On top of all this: what does it mean for my being, if I am deprived of all agency? If people perceive me of not being able to understand or communicate – so they take decisions for me without me; if I’m perceived to be ‘dead weight’, not being able to act on anything, do anything that would have any effect on anybody or anything?
It would be hard to find meaning in life.
Yet, this is what many people with a severe brain injury face.




Now imagine, what if there was …
- a sensor that measured the position of your hand, and raising and lowering it would change the pitch of a note played by an instrument or the vibration rate of a cushion you’re sitting on?
- a ring around your finger that converted tapping, bending and stretching movements into sound or a haptic effect?
- a heart rate monitor that produced rhythms that can be not only heard but felt based on the beating of your heart?
- a strap around your foot that produced the sound and vibrations of a bass drum in time with your foot-tapping?
And these are just some example of how music technology can help people with limited abilities to feel the effect of their actions on the world surrounding them – actions that anybody with a heart beat can control?
Remember the way how Pádraig controlled how a clarinet player plaid his instrument just using his breath?
Last week, Pádraig had a tiny visitor who really made him happy and smile – big time.

He got, after months of waiting, a new custom-made seat and back support for his wheelchair.


And I had some fun at the barber – who in COVID times decided to accept cash only, and in our National Car Testing Centre to get the annual NCT for Pádraig’s car – where they prepare for Brexit.


Although many people have tried, the world and its people cannot be understood.
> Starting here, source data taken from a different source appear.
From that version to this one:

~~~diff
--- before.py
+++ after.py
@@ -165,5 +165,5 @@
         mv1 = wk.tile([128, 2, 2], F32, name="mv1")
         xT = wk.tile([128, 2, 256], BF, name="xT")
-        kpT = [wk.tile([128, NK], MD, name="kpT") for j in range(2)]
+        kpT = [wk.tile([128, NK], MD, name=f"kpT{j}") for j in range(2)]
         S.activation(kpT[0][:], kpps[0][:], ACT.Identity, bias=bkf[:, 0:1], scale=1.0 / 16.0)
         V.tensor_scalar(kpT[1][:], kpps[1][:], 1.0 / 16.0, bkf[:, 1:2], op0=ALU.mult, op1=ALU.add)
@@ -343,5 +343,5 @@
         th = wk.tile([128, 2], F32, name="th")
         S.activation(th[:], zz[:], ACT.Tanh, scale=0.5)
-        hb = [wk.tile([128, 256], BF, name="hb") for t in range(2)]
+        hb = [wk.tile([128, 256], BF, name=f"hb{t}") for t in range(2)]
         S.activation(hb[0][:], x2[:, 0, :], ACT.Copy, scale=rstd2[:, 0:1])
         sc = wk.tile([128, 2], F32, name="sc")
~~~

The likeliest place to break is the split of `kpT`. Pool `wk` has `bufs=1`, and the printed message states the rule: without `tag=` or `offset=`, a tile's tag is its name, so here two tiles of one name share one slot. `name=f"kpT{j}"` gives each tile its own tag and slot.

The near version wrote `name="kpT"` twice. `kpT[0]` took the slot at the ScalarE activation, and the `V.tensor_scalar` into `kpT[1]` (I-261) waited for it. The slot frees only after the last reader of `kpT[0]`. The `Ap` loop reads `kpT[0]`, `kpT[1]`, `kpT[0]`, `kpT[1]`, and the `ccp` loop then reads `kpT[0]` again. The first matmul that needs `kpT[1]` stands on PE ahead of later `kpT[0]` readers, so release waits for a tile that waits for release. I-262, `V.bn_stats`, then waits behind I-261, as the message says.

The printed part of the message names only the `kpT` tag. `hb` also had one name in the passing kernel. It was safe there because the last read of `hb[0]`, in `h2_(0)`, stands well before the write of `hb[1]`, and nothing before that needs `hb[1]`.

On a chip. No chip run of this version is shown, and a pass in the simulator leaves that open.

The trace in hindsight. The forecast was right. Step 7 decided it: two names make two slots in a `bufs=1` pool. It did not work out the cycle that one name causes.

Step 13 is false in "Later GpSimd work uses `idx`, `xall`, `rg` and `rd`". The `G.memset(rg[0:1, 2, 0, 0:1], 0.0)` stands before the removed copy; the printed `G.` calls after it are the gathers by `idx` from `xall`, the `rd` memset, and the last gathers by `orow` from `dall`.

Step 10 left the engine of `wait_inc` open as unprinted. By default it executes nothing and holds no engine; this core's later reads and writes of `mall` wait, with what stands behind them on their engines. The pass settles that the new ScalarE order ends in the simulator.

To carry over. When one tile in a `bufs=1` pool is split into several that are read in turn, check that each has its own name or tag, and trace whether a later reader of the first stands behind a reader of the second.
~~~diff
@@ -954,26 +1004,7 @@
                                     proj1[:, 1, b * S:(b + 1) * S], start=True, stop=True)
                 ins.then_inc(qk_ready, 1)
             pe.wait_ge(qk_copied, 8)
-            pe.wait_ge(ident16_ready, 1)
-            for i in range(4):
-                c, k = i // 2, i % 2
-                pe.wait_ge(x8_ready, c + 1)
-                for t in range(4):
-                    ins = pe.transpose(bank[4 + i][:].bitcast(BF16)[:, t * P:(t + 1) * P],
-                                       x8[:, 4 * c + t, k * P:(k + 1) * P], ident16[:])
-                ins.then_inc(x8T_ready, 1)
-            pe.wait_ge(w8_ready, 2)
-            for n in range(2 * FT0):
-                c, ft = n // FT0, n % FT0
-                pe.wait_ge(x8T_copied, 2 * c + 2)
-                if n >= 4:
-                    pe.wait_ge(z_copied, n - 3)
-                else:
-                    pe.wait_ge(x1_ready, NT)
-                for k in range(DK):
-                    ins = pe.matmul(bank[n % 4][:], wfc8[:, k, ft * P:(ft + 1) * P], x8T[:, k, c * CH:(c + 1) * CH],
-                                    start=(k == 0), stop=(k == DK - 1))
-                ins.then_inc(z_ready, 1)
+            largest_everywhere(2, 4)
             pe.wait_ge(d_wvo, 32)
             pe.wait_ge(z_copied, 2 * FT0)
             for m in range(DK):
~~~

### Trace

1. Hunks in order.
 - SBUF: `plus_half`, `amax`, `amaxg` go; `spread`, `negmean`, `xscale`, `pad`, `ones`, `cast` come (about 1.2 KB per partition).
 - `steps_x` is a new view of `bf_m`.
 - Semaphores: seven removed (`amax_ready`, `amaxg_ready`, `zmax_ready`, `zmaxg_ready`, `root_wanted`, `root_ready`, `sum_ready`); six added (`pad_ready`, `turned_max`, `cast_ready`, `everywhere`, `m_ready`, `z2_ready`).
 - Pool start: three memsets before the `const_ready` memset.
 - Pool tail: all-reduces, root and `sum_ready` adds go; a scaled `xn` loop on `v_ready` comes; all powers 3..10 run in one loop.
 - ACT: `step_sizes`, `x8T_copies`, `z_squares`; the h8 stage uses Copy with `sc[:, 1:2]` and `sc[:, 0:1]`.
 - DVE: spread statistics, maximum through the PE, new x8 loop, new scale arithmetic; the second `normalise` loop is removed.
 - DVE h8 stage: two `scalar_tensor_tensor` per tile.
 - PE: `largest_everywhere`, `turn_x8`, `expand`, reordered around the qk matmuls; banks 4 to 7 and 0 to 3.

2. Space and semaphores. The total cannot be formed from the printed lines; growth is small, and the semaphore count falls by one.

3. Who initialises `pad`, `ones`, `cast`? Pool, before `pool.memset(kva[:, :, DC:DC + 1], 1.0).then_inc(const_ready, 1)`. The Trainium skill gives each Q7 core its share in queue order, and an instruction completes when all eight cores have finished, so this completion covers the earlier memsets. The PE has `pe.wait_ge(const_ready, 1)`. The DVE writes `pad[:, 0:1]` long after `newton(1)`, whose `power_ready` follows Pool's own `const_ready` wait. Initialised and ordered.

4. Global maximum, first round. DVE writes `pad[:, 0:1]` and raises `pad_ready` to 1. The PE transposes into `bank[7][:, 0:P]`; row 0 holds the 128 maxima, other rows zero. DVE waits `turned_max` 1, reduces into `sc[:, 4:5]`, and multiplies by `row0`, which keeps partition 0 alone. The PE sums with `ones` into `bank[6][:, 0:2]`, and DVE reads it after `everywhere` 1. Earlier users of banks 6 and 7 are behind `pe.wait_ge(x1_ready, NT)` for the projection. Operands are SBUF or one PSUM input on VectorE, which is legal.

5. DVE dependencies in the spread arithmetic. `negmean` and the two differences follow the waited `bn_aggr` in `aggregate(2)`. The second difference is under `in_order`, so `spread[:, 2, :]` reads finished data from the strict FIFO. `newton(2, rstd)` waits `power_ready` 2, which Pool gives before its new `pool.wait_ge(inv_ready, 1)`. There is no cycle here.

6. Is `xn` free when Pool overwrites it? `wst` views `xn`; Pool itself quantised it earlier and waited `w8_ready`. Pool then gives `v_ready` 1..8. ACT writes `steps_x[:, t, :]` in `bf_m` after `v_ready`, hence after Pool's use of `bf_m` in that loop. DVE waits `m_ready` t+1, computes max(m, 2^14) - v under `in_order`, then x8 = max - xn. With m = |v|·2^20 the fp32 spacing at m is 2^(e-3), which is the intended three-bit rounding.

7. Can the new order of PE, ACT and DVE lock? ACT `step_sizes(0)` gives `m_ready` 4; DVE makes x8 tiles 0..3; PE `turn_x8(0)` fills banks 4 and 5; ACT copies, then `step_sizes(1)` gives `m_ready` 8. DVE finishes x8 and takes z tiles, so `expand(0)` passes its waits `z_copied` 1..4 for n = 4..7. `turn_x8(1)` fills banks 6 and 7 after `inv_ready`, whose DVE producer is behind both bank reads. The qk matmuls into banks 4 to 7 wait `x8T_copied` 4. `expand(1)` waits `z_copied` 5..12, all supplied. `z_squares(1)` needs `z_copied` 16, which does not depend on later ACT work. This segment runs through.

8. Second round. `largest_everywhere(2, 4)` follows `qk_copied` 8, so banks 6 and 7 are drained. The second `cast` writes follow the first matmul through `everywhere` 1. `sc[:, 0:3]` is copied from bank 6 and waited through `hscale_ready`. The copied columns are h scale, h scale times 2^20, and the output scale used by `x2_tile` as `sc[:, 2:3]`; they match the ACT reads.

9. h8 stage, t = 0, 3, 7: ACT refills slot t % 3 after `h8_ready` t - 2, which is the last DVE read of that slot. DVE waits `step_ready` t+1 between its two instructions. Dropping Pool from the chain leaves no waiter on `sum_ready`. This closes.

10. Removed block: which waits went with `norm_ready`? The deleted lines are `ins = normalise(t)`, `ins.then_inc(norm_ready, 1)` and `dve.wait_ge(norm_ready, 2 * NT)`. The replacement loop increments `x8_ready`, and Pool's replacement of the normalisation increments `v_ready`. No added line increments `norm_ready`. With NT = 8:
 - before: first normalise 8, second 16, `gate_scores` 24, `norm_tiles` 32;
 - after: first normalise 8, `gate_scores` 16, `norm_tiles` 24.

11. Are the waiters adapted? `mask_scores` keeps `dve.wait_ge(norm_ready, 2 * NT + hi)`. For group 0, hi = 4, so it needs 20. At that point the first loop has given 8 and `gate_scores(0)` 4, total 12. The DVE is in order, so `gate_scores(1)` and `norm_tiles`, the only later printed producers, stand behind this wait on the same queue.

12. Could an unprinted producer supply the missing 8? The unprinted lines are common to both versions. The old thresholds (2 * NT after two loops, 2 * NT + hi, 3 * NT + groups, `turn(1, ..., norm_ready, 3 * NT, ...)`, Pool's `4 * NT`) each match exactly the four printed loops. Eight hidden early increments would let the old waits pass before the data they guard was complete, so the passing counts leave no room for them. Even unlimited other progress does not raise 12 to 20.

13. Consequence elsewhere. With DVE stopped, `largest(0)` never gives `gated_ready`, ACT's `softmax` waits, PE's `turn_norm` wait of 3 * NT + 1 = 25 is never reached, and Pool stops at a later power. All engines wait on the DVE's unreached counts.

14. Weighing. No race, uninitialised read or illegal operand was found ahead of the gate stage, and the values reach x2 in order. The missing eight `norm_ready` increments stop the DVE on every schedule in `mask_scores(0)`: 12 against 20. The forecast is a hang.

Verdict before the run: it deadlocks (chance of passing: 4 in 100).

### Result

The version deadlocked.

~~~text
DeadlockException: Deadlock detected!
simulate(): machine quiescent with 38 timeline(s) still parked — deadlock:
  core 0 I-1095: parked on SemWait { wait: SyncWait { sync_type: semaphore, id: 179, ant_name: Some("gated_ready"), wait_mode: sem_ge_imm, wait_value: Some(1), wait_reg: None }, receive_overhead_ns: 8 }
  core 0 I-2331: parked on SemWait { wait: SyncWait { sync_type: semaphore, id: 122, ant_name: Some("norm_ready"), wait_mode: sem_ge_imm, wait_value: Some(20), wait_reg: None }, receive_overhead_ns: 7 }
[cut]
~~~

Even time, past, presence and future, are not what they used to be as Gumbrecht, who taught me literature in Bochum and recently retired from Stanford, explains quite eloquently, in German only unfortunately.
Crowds can be small, choices present one option only, fun can be serious, and music technology be creative – even creating meaning and purpose for those largely deprived of it.
And what looks impromptu is often quite well prepared, as Twain reminded us many years ago.